Aim of the exercise:
Take the data below and extract the lines from the one with "W[:, :, a:b, 512" to the one with "-240,8 +240,8 @@", inclusive, exactly as written.

[Extracted records]
-=-=-

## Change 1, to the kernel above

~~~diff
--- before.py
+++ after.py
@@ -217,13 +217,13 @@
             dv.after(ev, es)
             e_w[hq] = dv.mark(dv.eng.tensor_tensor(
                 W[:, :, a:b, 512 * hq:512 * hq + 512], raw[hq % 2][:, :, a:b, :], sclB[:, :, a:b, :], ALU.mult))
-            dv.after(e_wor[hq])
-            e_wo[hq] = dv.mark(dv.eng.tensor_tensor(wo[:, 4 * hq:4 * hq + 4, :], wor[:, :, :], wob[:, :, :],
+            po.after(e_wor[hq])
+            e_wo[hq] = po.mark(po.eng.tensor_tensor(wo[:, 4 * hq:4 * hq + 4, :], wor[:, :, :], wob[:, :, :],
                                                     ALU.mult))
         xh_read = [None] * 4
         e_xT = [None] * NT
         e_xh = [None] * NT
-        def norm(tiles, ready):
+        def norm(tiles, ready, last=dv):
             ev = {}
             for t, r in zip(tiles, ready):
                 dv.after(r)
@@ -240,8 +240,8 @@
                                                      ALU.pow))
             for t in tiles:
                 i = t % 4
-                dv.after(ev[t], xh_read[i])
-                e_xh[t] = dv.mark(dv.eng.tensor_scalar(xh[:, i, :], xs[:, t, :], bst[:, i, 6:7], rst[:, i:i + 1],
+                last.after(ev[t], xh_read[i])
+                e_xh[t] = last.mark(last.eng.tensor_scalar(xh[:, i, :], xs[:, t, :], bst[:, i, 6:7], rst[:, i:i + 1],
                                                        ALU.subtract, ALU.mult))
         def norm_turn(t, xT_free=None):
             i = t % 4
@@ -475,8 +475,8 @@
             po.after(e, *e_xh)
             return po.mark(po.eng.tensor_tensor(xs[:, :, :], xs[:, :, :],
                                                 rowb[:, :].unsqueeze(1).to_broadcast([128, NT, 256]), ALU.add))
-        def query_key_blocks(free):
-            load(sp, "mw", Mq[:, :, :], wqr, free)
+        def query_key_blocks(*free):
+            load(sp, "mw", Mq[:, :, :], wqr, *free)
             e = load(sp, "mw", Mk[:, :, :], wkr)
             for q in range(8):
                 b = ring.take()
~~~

-=-=-

Reply to the task:
                 W[:, :, a:b, 512 * hq:512 * hq + 512], raw[hq % 2][:, :, a:b, :], sclB[:, :, a:b, :], ALU.mult))
-            dv.after(e_wor[hq])
-            e_wo[hq] = dv.mark(dv.eng.tensor_tensor(wo[:, 4 * hq:4 * hq + 4, :], wor[:, :, :], wob[:, :, :],
+            po.after(e_wor[hq])
+            e_wo[hq] = po.mark(po.eng.tensor_tensor(wo[:, 4 * hq:4 * hq + 4, :], wor[:, :, :], wob[:, :, :],
                                                     ALU.mult))
         xh_read = [None] * 4
         e_xT = [None] * NT
         e_xh = [None] * NT
-        def norm(tiles, ready):
+        def norm(tiles, ready, last=dv):
             ev = {}
             for t, r in zip(tiles, ready):
                 dv.after(r)
@@ -240,8 +240,8 @@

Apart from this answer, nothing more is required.